3 Testing Assumptions

It is important to note that the ols regression must follow a number of assumptions in order to be trustworthy.

For that reason, we will proceed to test, normality of the residuals, whether they have constant variance, and whether they are independent from each other or not.

3.1 Normality of the residuals

qqnorm(modelOLS$residuals)
qqline(modelOLS$residuals)

Taking a look at the qqplot, we see that some of the higher and lower sample quantiles do not seem to fit correctly with the theoretical quantiles. This might be a sign of our data not being correctly described by a normal distribution.

Nevertheless, we are interested in formally proving the normality of the variable. For this, a shapiro-wilk test for normality will be performed as shown next:

shapiro.test(modelOLS$residuals)
## 
##  Shapiro-Wilk normality test
## 
## data:  modelOLS$residuals
## W = 0.98325, p-value = 0.05273
shapiro.test(data$PctWomen)
## 
##  Shapiro-Wilk normality test
## 
## data:  data$PctWomen
## W = 0.98238, p-value = 0.01459

The normality for the residuals seems to hold for a confidence level of 95%, since we got a \(\text{P value} = 0.05273\) which for an \(\alpha = 0.05\) does not allow to reject the normality hypothesis for the residual. However when performing the same test for the response variable we obtain a smaller p value which makes us reject normality for the percentage of women in politics.

However, we need to be careful with these results, since the p value for the residuals is extremely close to the decision threshold of 0.05.

After not rejecting normality, we want to check if the mean of the residuals is equal to zero or not.

For this, we will use a t-test, to prove the null hypothesis that the true value of the mean for the residuals is zero.

t.test(modelOLS$residuals,mu = 0)
## 
##  One Sample t-test
## 
## data:  modelOLS$residuals
## t = -9.9149e-17, df = 157, p-value = 1
## alternative hypothesis: true mean is not equal to 0
## 95 percent confidence interval:
##  -0.01174261  0.01174261
## sample estimates:
##     mean of x 
## -5.894492e-19

After performing the t-test, we obtain a very high p value, meaning that we cannot reject the hypothesis of the mean being equal to zero for the residuals of the model.

3.2 Independence of the residuals.

The next step is to see whether the residuals of the model are independent among themselves or not.

plot(1:158,modelOLS$residuals,ylab = "Residuals",xlab = "Time")

If the residuals were completely independent, the plot of time vs residuals would show no clear pattern. However, in this case it might seem as if there is a small positive linear pattern were the residuals seem to increase as time passes which might lead us to believe that there is auto-correlation among the residuals.

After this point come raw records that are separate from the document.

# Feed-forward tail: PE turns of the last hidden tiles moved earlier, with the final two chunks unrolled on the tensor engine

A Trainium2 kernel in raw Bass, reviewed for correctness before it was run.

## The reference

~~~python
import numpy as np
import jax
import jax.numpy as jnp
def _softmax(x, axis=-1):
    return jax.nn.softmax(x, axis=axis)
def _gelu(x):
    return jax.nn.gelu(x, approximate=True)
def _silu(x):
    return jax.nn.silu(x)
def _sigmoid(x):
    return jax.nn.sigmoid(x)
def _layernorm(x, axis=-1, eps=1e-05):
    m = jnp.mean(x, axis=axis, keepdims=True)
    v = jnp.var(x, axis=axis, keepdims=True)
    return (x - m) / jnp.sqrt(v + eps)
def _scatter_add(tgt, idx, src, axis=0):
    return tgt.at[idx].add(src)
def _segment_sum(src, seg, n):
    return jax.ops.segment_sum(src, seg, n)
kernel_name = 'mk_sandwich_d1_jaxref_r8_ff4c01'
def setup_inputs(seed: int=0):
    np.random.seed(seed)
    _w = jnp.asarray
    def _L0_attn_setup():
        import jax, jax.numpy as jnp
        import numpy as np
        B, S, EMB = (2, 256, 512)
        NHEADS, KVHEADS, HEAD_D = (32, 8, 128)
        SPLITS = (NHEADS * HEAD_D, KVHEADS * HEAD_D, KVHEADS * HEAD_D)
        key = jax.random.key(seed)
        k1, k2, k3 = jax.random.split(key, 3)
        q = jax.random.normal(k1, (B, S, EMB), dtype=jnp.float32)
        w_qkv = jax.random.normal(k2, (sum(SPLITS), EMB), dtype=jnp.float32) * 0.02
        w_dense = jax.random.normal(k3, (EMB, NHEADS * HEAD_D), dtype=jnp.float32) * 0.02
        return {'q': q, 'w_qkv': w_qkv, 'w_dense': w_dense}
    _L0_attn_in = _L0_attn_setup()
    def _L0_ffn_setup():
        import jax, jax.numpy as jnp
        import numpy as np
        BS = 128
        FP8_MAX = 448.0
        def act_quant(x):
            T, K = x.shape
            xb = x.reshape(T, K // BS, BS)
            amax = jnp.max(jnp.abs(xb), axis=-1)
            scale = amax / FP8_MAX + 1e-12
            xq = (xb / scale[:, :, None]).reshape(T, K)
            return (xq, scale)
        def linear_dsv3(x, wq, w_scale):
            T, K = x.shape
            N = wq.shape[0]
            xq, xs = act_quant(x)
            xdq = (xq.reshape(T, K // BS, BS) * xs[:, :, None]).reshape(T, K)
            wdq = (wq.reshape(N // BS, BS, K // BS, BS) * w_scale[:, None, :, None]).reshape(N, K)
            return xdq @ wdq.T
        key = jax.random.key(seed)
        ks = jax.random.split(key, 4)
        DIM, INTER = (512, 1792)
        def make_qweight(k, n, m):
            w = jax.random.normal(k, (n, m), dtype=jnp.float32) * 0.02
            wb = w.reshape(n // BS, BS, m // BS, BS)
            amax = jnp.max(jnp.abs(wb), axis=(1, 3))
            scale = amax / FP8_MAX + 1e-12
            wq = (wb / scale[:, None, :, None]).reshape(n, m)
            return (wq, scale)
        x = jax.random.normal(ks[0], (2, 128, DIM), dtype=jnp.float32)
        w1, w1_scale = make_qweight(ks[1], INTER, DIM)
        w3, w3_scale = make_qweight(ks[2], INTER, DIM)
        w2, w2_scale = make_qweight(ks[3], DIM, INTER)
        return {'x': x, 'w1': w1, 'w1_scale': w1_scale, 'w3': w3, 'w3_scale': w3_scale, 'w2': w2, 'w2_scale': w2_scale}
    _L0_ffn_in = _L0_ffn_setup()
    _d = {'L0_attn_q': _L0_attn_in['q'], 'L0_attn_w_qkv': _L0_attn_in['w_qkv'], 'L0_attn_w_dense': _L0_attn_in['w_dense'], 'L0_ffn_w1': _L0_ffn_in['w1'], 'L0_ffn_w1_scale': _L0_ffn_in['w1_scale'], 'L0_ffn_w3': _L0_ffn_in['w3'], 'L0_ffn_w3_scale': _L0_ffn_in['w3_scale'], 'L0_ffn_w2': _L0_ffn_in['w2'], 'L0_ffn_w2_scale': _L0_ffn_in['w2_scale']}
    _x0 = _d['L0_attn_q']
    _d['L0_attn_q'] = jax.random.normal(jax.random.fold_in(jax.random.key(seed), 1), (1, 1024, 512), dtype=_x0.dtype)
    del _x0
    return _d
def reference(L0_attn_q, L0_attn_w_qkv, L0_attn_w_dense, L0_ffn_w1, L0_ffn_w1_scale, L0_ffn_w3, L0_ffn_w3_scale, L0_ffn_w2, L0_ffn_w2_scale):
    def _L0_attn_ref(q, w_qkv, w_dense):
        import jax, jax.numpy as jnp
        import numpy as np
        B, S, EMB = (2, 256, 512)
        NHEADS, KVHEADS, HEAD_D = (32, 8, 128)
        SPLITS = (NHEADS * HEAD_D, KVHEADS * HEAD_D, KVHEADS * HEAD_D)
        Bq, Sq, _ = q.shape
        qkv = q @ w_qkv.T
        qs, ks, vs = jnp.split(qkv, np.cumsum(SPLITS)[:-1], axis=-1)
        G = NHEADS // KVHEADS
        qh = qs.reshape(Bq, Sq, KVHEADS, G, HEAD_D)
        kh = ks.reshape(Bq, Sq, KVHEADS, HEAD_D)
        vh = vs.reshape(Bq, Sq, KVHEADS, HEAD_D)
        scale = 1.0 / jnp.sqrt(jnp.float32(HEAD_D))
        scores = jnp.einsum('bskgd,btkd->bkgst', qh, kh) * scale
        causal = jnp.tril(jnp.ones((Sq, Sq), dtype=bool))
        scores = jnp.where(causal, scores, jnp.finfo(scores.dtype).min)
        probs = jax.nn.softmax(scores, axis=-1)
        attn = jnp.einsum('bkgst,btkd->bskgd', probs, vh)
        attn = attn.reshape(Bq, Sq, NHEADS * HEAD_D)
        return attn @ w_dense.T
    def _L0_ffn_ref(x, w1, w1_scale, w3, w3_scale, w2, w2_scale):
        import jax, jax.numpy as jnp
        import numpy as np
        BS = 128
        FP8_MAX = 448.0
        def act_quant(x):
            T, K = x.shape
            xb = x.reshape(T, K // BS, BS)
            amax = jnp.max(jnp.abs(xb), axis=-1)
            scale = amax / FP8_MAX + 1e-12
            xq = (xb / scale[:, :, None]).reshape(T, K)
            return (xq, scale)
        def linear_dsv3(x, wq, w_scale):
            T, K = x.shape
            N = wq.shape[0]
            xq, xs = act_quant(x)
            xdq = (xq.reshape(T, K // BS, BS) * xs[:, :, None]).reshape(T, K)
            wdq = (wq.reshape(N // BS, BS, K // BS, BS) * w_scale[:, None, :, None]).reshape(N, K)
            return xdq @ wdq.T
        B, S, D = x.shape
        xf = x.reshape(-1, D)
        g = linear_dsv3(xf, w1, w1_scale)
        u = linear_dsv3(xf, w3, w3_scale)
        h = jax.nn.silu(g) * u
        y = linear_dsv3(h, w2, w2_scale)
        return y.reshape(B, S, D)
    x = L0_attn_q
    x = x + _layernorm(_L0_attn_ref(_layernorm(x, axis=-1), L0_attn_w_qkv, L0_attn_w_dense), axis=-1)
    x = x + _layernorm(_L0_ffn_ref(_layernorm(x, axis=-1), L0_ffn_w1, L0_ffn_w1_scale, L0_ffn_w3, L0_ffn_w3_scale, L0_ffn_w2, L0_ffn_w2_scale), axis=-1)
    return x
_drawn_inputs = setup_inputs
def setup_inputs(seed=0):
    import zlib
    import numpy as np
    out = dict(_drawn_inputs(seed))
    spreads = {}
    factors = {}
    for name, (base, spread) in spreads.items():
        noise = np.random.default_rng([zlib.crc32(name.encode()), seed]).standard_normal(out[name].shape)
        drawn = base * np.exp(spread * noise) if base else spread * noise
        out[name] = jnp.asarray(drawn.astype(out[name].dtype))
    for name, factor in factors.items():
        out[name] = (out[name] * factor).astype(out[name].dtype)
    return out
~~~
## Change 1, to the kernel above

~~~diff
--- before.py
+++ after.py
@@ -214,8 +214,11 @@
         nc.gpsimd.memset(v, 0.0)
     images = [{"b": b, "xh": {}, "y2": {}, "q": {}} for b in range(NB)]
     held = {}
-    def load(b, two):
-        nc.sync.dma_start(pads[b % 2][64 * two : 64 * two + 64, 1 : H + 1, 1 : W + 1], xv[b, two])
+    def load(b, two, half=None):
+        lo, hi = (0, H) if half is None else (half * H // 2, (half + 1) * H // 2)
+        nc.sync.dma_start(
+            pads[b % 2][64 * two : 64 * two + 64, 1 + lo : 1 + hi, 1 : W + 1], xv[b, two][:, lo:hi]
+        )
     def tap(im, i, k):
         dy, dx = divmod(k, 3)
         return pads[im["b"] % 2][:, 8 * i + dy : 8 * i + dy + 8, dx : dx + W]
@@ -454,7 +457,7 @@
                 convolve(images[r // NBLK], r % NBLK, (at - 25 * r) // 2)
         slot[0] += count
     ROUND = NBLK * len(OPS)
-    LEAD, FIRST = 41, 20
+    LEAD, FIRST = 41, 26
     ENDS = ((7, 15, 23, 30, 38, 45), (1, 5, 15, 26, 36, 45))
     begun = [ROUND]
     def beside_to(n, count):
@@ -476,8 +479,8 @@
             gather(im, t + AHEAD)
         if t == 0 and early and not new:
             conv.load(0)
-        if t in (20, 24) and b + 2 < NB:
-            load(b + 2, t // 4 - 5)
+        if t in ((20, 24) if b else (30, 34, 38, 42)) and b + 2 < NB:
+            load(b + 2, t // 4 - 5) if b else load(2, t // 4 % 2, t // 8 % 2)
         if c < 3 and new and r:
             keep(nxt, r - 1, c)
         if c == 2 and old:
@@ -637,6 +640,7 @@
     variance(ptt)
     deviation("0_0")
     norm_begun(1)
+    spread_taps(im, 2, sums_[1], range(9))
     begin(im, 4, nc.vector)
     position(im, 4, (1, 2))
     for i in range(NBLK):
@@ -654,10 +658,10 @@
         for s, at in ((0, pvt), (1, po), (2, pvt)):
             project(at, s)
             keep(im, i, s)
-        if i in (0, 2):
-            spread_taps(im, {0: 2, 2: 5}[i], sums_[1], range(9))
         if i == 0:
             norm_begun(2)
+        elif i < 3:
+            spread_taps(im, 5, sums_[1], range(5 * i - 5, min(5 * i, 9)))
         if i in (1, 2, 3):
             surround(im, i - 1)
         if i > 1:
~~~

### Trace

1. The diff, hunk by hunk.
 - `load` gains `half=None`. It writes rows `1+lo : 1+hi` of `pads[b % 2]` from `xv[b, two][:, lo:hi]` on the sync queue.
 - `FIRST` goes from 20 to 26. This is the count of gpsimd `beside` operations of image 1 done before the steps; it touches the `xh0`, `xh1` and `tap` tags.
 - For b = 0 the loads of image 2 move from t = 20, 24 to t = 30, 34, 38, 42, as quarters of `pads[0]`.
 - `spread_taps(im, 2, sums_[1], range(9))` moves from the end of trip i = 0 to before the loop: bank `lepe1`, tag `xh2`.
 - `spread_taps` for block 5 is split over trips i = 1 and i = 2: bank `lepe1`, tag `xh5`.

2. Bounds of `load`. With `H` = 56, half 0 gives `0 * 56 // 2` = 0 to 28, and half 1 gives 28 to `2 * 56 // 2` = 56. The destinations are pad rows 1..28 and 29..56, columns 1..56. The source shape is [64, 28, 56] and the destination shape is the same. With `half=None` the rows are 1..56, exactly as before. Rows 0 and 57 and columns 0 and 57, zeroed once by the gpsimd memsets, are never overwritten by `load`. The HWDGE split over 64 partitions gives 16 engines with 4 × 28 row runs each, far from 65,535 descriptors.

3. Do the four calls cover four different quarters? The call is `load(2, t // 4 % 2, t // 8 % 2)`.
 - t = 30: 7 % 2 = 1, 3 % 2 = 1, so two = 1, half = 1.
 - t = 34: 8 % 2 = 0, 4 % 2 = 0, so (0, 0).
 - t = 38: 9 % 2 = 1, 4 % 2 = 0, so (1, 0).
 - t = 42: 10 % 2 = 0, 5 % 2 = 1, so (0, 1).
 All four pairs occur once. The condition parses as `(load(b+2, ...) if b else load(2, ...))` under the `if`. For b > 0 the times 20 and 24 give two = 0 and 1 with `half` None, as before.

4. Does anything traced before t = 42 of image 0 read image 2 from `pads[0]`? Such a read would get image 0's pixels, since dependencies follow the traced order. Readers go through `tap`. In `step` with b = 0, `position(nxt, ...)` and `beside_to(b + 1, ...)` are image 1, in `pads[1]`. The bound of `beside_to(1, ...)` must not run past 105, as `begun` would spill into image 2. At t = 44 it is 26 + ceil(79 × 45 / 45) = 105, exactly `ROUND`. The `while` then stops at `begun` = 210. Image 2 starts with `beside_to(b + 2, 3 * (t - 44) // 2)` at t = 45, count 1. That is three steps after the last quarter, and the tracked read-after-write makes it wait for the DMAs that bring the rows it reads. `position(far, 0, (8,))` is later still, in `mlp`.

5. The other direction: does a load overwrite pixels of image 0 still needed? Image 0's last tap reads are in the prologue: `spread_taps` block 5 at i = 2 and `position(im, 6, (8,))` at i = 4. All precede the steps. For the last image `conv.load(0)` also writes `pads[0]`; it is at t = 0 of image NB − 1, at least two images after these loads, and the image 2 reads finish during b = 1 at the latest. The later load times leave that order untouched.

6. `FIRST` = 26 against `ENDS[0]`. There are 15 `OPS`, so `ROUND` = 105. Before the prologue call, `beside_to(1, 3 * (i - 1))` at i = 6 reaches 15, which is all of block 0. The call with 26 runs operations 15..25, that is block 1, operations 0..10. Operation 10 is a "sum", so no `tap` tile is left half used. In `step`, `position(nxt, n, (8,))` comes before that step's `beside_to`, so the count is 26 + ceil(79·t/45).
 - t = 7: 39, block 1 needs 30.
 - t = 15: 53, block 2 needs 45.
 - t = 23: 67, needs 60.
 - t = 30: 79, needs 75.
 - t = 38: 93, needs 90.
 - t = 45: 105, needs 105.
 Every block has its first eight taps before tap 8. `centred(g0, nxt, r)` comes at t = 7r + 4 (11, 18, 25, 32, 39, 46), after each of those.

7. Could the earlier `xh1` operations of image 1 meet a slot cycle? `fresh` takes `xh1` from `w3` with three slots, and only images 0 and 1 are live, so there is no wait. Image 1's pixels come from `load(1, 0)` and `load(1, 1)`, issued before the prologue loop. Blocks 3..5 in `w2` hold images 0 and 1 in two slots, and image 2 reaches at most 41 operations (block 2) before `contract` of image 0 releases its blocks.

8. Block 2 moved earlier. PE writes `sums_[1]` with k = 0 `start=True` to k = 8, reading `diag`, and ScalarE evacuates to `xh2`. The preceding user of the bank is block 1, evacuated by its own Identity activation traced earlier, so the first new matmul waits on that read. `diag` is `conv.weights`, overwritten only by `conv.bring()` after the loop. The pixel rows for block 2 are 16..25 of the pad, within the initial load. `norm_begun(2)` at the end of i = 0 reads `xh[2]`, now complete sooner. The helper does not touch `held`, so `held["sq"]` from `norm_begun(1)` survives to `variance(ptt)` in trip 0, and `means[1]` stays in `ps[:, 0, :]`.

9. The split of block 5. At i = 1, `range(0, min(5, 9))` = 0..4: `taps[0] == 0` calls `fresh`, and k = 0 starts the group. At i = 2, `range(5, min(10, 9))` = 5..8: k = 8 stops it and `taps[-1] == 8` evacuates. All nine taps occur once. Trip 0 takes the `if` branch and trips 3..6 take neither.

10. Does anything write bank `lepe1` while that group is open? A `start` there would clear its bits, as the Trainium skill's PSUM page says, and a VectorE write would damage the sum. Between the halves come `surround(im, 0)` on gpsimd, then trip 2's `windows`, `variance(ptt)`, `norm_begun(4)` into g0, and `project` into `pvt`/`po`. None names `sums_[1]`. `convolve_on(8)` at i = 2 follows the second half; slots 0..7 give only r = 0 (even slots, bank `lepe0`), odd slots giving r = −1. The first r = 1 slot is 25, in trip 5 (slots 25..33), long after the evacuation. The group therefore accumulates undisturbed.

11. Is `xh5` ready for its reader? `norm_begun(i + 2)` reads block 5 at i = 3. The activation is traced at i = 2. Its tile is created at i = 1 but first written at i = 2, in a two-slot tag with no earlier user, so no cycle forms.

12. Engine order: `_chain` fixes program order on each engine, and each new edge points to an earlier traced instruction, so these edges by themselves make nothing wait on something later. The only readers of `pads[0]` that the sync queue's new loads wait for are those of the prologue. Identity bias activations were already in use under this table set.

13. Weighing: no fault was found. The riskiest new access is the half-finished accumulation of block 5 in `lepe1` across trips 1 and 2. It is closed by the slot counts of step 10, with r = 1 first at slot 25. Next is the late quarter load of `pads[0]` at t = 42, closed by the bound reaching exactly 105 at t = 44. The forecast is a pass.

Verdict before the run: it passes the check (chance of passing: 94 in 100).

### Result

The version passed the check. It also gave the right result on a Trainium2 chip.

Nonetheless, once again it is desired to perform a formal test to prove or reject the independence hypothesis.

dwtest(modelOLS)
## 
##  Durbin-Watson test
## 
## data:  modelOLS
## DW = 0.35649, p-value < 2.2e-16
## alternative hypothesis: true autocorrelation is greater than 0

For the Durbin-Watson test we obtain a very small p-value, which means that we reject the hypothesis of independence for the calculated residuals for the model.

3.3 Homoscedasticy

Finally, we want to test whether the variance of the model is constant, which would be ideal, or variable.

Unfortunately, since the independence of the residuals was previously rejected, the statistical test for homoscedasticy loses a lot of power. For that reason, using a formal test might prove to be incorrect since the returned results might be wrong.

Because of this, the proper way to try and prove if the variance is constant, is by graphically observing the residuals for each value of our independent variable in order to see if there is a difference and conclude from it.

plot(train$Term_Limit_Dummy,modelOLS$residuals,
     xlab = "Term Limits",
     ylab = "OLS model residuals")

It does look like the variance for the residuals of observations where term limits were not implemented tends to be a little higher than in those observations where it was implemented. This might be a hint to believe that the variance of the residuals for this model is not constant. However, the difference does not seem to be big enough at least in a visual way to confidently say that they are indeed different. For that reason, a final judgment over the homoscedasticity of the model will not be stated. Because of this uncertainty, we will build a linear model that models the variance and the mean, and another where the variance is assumed constant in order to compare which of these scenarios gives the best results.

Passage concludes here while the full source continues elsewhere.